We are incredibly blessed here in Canada to be able to take a long maternity leave to be home with our babies. This can be a time of amazing bonding with your baby, but for many it is a stressful experience with the addition of a much reduced family income and financial strain.
So you are wondering, How do you best prepare for maternity leave in Canada? When you find out you are pregnant, establish a plan for how to manage your day to day financial requirements with less, cut your monthly expenses, assess new purchases, and get started with a budget.
So, now that my kids are a bit older, I am passing along all of the things I have learned (specifically the past couple years) that would have taken some of the financial stress out of my year of maternity leave, and left our family thriving on less income.
1. Find out what your maternity leave benefit amount will be
Before you even begin your maternity leave, it is wise to find out roughly how much your Maternity leave amount will be.

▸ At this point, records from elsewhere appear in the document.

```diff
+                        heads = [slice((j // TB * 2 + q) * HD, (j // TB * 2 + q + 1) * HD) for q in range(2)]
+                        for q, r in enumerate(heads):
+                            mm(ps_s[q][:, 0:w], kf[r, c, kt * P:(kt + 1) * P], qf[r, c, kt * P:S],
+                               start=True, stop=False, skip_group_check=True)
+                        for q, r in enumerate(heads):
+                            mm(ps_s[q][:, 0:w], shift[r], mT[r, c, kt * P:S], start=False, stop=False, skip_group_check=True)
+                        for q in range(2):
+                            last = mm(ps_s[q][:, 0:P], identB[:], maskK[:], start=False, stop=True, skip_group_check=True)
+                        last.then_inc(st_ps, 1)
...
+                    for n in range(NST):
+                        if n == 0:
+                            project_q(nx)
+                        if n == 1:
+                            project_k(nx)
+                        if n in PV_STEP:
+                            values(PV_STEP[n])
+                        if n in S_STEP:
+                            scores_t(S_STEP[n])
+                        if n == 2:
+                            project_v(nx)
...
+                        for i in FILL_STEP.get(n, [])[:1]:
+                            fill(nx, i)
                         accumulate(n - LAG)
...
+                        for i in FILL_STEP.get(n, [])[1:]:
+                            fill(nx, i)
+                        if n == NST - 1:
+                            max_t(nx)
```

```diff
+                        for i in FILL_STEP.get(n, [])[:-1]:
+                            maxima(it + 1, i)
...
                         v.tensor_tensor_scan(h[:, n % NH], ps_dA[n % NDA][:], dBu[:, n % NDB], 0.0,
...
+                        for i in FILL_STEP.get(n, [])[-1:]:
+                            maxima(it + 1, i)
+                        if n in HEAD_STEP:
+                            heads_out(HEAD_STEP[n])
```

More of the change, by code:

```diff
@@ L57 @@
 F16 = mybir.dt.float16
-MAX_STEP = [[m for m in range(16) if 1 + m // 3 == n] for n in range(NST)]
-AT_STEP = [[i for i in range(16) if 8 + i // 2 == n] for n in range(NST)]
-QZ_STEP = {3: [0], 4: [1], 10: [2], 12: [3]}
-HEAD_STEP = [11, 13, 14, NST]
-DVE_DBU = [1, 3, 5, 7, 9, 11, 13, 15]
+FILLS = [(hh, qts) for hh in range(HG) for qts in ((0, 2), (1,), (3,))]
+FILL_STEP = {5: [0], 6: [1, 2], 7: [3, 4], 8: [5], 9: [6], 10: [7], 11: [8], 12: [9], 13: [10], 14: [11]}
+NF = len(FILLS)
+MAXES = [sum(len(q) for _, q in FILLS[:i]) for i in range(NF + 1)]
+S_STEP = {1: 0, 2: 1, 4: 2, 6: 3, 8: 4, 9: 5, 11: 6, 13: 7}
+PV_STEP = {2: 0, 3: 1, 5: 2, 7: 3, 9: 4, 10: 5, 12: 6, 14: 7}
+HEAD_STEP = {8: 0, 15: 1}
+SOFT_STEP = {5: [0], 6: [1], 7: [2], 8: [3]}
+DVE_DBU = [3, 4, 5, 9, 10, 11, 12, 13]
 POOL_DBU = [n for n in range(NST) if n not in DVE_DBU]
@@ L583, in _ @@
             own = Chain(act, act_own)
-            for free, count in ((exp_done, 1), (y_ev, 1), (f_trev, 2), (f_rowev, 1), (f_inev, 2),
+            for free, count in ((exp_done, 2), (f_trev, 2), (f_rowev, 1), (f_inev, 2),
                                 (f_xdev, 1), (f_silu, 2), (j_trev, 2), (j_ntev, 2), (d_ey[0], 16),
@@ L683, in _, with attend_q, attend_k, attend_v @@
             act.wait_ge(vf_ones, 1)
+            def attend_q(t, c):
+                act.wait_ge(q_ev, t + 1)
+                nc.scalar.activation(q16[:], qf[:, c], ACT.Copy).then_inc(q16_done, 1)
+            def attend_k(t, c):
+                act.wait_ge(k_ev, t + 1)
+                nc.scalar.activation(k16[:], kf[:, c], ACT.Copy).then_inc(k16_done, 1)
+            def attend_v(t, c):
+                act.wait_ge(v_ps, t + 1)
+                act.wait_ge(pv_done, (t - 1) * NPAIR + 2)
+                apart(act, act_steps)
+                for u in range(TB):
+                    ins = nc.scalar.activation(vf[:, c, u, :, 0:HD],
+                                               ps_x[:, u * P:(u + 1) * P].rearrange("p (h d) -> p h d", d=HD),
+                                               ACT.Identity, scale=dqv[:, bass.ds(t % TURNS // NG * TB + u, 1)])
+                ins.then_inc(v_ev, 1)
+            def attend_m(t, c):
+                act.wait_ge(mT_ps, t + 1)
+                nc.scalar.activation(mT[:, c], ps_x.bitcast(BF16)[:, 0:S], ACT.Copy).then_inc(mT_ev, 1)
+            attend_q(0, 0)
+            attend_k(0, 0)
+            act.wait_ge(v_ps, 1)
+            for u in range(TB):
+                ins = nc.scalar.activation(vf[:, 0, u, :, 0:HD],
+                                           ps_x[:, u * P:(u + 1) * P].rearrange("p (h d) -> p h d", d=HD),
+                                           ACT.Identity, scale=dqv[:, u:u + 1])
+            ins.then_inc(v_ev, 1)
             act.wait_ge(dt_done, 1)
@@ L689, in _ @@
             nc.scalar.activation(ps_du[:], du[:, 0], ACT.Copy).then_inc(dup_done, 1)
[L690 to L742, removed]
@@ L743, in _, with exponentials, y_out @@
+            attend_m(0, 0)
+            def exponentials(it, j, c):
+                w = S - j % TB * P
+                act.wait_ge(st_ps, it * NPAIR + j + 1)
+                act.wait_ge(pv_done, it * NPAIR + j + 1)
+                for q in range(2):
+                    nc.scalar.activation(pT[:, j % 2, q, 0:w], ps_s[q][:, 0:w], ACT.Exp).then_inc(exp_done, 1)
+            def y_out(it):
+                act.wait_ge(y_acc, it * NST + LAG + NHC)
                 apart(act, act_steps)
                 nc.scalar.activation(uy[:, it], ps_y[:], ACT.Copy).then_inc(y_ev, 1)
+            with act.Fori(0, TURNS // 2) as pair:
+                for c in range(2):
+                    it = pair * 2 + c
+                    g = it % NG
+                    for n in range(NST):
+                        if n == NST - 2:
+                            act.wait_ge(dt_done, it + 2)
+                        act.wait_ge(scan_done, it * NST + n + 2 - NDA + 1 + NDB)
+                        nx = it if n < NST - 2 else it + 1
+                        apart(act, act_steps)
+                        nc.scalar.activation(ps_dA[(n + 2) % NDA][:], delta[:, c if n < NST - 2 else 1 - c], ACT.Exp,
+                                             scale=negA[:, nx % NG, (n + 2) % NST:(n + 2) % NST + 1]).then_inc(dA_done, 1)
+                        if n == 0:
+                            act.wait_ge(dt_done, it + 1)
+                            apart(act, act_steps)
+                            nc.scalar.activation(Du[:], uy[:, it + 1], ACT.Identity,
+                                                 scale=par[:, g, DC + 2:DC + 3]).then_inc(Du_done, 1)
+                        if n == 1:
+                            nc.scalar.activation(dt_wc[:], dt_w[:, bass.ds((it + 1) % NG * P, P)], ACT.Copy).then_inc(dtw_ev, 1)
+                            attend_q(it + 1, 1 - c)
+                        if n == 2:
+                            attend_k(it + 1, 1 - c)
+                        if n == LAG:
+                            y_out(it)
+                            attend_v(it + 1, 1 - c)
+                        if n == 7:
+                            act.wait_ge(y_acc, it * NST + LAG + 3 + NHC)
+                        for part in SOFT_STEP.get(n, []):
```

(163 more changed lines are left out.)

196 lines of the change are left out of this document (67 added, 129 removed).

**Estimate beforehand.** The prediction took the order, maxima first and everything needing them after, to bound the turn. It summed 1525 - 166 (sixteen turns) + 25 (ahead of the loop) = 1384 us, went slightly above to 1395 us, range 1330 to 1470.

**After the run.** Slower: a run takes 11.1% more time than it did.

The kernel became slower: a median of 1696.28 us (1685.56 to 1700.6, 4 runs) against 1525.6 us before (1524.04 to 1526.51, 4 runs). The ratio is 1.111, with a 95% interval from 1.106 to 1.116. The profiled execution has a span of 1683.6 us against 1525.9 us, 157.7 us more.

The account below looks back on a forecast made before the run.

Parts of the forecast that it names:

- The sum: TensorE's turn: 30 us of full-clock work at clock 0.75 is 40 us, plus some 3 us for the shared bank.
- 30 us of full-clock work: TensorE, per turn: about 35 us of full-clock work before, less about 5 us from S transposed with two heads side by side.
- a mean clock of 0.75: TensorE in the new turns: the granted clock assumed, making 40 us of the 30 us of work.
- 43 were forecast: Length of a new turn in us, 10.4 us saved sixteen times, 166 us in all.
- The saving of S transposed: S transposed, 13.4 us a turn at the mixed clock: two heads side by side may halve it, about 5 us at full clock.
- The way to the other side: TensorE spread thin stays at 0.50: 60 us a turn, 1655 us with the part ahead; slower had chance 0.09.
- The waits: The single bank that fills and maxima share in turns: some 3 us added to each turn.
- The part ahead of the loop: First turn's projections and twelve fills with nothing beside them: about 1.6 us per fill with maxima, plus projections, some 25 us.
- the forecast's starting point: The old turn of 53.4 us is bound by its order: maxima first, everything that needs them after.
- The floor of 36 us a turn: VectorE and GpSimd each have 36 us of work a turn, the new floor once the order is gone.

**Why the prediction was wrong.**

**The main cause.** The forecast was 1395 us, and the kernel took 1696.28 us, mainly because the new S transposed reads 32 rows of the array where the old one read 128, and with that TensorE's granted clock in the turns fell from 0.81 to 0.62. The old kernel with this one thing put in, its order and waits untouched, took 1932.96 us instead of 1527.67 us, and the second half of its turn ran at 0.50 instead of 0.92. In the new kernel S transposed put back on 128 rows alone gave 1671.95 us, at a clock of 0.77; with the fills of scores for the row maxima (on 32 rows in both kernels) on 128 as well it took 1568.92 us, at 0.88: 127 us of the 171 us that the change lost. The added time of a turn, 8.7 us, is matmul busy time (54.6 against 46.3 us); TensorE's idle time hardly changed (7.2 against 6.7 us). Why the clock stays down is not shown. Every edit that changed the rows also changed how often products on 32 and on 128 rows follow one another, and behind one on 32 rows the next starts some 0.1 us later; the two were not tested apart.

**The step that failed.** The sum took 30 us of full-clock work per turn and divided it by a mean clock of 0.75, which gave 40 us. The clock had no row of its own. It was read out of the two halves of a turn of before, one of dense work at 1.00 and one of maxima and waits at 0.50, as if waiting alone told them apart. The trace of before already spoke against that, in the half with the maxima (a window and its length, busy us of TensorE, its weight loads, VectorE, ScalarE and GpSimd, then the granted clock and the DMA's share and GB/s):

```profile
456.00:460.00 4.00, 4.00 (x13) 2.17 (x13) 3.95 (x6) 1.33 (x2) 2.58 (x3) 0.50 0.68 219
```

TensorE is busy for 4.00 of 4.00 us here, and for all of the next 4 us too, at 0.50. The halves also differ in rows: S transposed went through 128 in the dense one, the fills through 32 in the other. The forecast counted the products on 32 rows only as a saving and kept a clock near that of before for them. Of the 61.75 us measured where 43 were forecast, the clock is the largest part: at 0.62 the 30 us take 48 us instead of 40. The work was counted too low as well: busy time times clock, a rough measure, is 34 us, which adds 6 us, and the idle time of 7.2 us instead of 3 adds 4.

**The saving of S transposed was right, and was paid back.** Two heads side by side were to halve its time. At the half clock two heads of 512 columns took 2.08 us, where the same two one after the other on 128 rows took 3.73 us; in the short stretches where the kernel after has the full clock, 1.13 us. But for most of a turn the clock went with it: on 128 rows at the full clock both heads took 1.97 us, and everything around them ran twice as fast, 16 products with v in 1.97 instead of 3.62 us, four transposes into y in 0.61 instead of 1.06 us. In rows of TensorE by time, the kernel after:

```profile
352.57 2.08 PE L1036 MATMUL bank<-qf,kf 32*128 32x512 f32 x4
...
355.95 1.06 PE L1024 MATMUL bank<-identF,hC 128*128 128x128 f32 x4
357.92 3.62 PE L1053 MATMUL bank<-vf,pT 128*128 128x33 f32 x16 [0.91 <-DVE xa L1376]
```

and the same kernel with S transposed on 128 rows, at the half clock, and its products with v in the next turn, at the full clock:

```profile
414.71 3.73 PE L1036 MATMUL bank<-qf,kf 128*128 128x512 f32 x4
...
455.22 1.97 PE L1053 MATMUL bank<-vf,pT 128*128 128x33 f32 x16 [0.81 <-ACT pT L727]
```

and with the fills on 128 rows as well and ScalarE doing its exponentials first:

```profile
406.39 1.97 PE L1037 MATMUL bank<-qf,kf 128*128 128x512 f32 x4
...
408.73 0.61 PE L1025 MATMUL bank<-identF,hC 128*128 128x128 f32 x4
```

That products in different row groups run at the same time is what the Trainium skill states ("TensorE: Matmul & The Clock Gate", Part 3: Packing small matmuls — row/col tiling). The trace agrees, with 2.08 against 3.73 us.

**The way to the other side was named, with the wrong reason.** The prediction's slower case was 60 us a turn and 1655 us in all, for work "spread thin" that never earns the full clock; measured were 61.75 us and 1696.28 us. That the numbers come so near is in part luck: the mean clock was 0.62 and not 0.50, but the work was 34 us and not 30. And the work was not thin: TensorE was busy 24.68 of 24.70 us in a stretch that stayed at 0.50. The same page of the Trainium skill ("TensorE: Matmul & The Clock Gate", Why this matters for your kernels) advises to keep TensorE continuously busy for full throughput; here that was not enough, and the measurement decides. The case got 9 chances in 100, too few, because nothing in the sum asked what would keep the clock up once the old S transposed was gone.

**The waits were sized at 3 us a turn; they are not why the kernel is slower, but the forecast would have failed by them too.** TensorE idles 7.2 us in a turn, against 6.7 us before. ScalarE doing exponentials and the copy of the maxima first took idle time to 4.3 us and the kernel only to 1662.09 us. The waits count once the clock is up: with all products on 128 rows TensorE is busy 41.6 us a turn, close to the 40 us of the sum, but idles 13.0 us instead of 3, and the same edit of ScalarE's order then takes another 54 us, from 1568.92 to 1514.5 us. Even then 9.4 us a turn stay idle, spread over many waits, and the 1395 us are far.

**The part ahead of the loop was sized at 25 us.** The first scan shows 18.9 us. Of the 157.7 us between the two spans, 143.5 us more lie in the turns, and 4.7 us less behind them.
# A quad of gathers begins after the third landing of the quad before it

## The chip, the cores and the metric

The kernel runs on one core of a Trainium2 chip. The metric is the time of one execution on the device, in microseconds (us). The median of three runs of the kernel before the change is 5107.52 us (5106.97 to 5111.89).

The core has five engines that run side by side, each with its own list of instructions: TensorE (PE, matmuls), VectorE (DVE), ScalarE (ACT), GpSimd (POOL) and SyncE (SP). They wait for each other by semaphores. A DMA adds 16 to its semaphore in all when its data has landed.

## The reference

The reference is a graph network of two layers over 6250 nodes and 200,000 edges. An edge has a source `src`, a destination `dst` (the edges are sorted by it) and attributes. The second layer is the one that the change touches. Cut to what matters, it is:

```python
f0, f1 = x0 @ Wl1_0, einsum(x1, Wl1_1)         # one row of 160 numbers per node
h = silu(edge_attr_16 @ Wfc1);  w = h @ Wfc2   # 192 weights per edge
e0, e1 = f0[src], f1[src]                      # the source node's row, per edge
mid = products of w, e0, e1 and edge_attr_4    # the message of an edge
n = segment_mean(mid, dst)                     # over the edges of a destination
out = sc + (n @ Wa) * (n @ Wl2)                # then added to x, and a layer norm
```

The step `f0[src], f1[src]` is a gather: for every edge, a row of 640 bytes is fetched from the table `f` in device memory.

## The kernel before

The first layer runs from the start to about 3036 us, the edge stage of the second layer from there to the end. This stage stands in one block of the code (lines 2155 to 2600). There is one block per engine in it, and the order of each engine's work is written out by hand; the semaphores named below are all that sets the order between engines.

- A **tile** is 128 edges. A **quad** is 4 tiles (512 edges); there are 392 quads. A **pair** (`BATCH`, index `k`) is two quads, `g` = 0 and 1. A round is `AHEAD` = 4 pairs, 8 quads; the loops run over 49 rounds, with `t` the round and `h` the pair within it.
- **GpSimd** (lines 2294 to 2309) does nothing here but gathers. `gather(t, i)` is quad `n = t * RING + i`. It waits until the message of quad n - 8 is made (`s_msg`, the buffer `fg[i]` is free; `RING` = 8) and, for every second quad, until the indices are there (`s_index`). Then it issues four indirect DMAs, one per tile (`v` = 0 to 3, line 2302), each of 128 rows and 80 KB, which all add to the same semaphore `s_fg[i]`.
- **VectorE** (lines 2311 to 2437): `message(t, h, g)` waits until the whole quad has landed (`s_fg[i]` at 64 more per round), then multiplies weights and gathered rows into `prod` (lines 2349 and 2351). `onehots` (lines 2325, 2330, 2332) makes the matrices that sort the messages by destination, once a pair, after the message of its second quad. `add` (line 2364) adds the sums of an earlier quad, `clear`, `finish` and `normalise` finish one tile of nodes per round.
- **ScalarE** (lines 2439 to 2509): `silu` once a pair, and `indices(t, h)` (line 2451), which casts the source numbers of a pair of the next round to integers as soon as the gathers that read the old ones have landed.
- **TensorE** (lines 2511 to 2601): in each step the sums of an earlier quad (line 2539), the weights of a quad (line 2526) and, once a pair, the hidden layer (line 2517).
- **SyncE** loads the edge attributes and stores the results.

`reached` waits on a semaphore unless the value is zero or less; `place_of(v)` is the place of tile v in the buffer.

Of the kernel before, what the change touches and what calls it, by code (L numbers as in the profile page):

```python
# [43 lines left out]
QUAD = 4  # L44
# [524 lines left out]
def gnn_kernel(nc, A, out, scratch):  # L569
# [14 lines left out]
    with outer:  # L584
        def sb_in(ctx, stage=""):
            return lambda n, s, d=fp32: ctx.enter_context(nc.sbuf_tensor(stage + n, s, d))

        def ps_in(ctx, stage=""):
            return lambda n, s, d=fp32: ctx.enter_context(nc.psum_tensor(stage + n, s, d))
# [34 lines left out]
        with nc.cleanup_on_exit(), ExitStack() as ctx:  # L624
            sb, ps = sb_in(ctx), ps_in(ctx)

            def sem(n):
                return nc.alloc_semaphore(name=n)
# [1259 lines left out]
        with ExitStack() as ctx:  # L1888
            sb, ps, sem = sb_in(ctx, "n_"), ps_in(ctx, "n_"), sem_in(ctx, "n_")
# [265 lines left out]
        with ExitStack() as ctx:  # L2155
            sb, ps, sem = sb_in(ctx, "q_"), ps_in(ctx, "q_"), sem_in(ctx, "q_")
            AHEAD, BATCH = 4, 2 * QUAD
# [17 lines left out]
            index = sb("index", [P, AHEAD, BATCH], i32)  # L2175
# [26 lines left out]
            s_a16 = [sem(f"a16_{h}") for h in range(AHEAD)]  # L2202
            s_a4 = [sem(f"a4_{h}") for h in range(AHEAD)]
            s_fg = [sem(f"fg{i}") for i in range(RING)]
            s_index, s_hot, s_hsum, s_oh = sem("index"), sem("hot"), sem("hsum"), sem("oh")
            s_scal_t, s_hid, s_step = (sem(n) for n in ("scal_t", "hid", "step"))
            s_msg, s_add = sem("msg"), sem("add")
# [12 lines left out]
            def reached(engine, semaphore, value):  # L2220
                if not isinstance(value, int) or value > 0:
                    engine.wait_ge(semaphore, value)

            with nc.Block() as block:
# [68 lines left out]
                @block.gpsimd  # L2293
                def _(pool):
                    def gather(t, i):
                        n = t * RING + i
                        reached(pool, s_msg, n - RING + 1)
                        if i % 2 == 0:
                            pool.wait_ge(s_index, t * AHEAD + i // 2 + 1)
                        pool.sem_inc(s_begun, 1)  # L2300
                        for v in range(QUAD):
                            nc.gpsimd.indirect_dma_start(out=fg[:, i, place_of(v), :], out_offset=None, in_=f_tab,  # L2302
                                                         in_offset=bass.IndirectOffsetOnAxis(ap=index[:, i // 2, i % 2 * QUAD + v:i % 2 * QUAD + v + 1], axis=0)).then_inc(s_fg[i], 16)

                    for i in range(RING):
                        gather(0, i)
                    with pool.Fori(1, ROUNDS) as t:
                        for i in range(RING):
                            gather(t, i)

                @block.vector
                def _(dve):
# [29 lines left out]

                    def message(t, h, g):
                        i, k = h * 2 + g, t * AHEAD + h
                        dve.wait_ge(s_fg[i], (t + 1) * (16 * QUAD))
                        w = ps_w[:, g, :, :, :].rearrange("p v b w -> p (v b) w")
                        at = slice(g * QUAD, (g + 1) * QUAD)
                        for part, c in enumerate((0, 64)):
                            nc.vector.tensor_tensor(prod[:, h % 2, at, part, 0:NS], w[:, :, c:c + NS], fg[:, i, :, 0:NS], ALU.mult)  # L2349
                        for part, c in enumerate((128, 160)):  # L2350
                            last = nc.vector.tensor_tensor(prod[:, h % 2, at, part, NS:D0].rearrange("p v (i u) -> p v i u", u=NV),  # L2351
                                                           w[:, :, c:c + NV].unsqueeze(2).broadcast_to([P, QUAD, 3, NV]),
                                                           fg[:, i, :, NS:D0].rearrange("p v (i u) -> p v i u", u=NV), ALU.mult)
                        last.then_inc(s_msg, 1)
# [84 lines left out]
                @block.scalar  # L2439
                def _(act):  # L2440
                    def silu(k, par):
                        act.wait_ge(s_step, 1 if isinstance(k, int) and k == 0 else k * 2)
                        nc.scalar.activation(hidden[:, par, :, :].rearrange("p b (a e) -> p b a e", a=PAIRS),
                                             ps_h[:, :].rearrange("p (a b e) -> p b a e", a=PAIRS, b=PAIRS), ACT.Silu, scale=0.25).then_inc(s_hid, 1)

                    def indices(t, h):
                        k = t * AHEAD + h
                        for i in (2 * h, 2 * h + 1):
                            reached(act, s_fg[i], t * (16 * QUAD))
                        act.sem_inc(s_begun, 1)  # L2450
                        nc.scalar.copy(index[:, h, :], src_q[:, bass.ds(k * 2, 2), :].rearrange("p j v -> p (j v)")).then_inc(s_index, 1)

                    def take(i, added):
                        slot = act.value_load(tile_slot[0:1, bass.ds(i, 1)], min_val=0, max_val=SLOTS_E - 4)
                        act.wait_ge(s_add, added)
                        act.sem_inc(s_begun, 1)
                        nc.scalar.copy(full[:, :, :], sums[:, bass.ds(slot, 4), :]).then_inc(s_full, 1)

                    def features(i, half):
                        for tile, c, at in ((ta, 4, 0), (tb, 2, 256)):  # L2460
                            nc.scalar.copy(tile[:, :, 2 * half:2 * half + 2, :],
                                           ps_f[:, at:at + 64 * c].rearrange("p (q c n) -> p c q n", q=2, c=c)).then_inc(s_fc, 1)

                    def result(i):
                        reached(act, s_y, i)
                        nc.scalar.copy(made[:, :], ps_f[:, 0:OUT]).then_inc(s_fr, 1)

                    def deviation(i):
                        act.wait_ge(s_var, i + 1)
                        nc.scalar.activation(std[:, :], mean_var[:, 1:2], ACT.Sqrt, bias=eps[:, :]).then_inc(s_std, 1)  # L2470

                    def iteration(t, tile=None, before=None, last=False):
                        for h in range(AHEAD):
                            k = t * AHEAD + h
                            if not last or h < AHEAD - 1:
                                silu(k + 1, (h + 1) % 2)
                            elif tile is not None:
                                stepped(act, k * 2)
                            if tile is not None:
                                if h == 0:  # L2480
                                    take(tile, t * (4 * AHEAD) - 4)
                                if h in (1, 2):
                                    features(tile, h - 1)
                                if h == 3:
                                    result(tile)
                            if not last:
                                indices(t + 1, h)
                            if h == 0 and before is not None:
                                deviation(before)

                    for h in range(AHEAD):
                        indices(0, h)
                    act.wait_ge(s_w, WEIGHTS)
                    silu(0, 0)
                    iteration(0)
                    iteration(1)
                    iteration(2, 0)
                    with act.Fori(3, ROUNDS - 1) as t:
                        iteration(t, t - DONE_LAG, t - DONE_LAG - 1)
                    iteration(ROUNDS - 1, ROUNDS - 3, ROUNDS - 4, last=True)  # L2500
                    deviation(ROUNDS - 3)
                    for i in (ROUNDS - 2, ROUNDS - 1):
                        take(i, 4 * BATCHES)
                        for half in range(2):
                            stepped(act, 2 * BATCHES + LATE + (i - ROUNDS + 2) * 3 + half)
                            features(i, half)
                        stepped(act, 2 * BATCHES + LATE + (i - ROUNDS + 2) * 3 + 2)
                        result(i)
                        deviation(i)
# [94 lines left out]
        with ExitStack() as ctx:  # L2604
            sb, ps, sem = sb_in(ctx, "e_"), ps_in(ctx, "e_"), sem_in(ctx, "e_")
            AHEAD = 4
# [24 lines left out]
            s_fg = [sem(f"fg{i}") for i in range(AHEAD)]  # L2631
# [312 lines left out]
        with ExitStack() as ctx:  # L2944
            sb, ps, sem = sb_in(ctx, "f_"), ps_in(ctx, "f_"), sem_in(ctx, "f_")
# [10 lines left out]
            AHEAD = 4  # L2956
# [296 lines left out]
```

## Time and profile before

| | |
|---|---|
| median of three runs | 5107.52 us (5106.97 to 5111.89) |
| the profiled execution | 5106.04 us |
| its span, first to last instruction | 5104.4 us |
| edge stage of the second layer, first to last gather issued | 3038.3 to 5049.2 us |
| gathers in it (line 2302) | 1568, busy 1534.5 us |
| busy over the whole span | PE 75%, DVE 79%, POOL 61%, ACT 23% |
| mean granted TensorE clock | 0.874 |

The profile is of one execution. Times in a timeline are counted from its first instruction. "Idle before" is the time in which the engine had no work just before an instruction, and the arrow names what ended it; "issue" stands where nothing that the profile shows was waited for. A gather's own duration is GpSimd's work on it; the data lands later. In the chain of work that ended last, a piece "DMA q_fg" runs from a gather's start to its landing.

According to the Canada.ca website, the maximum amount your benefit could be is $562/week. The benefit typically ends up being 55% of your average wage, up to $53, 000 in taxable income. So if you are earning a higher income then the maximum, your leave benefits could end up being less than 55% of your average weekly income.
There are a few things to take into consideration here, Canada is now offering an 18 month maternity leave option that is paid. However, the total amount that you will receive is identical to the 12 month leave, but your weekly payout amount will drop to 33% of your average weekly pay, with a maximum benefit of $337/week.
You can learn more specifics here.
Last, but not least, consider if your spouse will want to take part of the parental leave to be at home with the baby as well. This is something that I think many men under-utilize, so add that into your discussions to see what is best for your family.
2. Don’t make large purchases
One mistake that is very common to make as you head into a maternity leave is to purchase a new vehicle or home without considering your reduction in pay. You want to know how I know? Our family made both of those mistakes.
I am not telling you to not buy the things that your family needs, but before you do, I want you to actually sit down take a hard look at the numbers.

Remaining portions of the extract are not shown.